Somehow, the conversation turned to unwanted phone calls. I don’t answer calls where the name or number is “not available”. If you’re not available, then neither am I. I also don’t speak to entire cities. If I do answer a call with a number I don’t know, I speak Cherokee. One of the guests is from Tanzania and she laughed. “I use Swahili, and just keep saying “no English, no English”.  We have another lady at church who is from Denmark, and she does same thing. Never use French or German, and Heaven forbid you should try Spanish!

The weather here has been incredibly warm. It was 70 on Sunday, and 72 on Thanksgiving day. The cherry blossoms are starting to bloom in Washington D.C., and our forsythia has little buds along the branches. The Squire was joking about  possibly mowing the lawn on more time.  Well, the weatherman is saying we may have snow flurries on Friday.

They were claiming we’d have a hard winter. When it comes, it should be a doozy.

That Reminds Me of a Story

3 Dec

We are having our annual Open House on December 13th, and are busily engaged in getting this place cleaned up. (Actually, the only reason we put ourselves through all this is to give the house a good going-over. Sort of our version of Passover cleaning.) I was using the steamer on the living room carpet when it suddenly began spewing hot water everywhere and would not suck it back up.

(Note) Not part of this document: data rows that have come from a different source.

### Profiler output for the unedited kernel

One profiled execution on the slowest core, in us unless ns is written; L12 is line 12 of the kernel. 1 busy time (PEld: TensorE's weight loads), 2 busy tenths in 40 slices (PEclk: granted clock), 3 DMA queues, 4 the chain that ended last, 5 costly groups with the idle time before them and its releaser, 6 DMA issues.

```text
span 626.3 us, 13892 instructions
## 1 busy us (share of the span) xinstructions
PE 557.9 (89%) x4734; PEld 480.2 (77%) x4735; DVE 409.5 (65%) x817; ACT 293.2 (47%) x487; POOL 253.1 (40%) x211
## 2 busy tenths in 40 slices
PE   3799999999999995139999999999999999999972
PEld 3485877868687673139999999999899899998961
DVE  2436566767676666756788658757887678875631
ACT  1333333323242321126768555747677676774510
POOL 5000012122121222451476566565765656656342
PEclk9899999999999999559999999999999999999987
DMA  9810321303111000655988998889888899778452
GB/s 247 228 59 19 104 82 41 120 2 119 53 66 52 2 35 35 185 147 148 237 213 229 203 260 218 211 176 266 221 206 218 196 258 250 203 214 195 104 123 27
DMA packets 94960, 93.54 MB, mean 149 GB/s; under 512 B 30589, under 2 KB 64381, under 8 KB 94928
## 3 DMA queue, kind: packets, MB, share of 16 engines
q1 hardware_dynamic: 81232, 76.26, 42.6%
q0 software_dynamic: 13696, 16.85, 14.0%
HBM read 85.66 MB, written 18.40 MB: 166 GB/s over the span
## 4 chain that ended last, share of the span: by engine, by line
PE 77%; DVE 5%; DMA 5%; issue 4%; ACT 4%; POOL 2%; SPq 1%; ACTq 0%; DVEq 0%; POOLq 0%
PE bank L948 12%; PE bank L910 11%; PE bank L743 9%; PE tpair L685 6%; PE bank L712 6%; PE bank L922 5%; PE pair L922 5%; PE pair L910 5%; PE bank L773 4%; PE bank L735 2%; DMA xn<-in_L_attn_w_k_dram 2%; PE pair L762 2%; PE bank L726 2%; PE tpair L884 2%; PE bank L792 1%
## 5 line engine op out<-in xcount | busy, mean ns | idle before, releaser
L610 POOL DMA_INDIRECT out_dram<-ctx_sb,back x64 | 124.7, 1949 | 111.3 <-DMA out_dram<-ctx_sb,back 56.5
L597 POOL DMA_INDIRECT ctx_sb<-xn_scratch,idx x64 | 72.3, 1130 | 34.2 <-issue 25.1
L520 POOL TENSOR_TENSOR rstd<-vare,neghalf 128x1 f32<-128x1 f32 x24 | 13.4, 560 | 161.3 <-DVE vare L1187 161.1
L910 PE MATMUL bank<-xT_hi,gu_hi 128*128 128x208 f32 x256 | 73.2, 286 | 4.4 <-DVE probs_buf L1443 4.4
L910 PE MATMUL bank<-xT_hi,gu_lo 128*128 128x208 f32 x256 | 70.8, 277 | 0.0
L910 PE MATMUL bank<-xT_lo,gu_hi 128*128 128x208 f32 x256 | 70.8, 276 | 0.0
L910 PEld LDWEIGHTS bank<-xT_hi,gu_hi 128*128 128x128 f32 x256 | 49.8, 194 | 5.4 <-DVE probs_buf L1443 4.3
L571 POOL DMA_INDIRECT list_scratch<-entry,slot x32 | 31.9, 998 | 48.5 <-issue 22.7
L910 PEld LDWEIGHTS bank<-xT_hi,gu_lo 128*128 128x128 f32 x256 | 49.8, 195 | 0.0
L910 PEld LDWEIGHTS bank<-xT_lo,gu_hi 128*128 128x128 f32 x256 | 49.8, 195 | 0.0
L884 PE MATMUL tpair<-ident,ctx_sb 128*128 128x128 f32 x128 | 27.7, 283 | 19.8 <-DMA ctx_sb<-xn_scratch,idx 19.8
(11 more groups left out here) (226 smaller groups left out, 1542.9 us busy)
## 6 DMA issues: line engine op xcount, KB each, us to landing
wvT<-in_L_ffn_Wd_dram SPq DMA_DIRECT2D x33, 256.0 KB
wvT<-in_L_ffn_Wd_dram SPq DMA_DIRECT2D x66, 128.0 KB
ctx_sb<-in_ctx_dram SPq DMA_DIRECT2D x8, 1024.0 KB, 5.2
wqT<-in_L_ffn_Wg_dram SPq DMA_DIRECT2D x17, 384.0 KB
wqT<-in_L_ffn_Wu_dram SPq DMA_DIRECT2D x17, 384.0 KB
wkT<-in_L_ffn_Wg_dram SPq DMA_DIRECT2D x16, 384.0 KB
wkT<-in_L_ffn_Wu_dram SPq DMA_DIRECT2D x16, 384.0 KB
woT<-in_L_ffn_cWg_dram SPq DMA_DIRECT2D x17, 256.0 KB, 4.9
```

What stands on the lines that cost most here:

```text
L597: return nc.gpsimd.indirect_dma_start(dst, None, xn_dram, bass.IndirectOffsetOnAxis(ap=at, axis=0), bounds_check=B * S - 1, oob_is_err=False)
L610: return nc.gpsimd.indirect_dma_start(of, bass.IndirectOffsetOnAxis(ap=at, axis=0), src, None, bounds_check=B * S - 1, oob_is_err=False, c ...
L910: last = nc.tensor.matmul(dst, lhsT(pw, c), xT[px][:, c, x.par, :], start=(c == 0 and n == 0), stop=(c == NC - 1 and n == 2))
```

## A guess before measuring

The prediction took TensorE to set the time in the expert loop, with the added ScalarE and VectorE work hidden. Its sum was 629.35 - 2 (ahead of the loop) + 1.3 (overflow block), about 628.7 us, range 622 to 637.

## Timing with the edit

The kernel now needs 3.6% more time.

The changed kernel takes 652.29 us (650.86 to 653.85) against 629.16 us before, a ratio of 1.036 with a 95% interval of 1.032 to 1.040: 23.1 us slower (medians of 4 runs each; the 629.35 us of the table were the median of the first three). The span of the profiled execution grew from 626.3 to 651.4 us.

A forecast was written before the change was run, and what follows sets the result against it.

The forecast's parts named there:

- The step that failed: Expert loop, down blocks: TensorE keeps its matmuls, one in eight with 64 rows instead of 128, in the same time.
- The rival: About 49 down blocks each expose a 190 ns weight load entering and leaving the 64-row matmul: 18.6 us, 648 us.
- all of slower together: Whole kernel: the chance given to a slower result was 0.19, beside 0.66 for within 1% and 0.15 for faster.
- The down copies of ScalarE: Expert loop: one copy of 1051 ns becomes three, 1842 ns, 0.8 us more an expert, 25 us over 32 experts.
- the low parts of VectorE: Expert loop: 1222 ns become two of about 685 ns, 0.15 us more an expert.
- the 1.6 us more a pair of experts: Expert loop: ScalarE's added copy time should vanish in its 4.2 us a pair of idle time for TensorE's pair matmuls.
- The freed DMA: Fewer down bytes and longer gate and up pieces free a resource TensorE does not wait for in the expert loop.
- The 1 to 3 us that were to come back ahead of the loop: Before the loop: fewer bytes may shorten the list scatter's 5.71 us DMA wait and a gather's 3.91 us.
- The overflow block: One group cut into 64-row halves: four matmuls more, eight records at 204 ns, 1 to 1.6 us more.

The Squire took it outside and got it to the point where it will suck up the water, but it won’t spray, so I had to dump the hot soapy water into a pan and go over half of the living room floor with a scrub brush.

Except that a thorough search did not locate a proper scrub brush, so I was reduced to using the toilet brush. Look, a brush is a brush, right?

And thereby hangs a tale…

Not too long after we were married our youngest daughter, who was maybe nine or ten at the most, offered to polish her dad’s shoes for him. It was a Friday night, and we let the kids stay up late to watch TV, so instead of staying in the bathroom to polish the shoes, she carried the bottle of black polish and his shoes through the dining room, into the living room, past the sofa, and finally sat the bottle on the end table.

She came upstairs to tell us she had “spilled some shoe polish”.  She had left a trail of black spots all through the house, including over the back and seat of the sofa. We told her to go to bed and we’d clean it up. Actually, this was for her own safety, as one or the other of us would have killed her if she’d stuck around – and she knew it! I filled a scrub bucket with hot soapy water, and since we only had one scrub brush, I got on my hands and knees with that and The Squire began working on the sofa with the only other tool at hand – the toilet brush.

We have always slept in the nude, even before we even knew each other. My winter pyjamas is a pair of wool socks. (It’s a good use for odd socks, and Heaven knows we all have those!) When we came down to see what sort of “spill” we had to deal with, we’d both wrapped a towel around ourselves, but they soon came unfastened, and we’d ended up with them tossed around our necks.

So you had two nekkid people, wearing socks, with towels around their necks, mumbling curses, and wielding toilet brushes. It is, as I have often said, fortunate we have no close neighbours.

And we never did get the polish off the end table.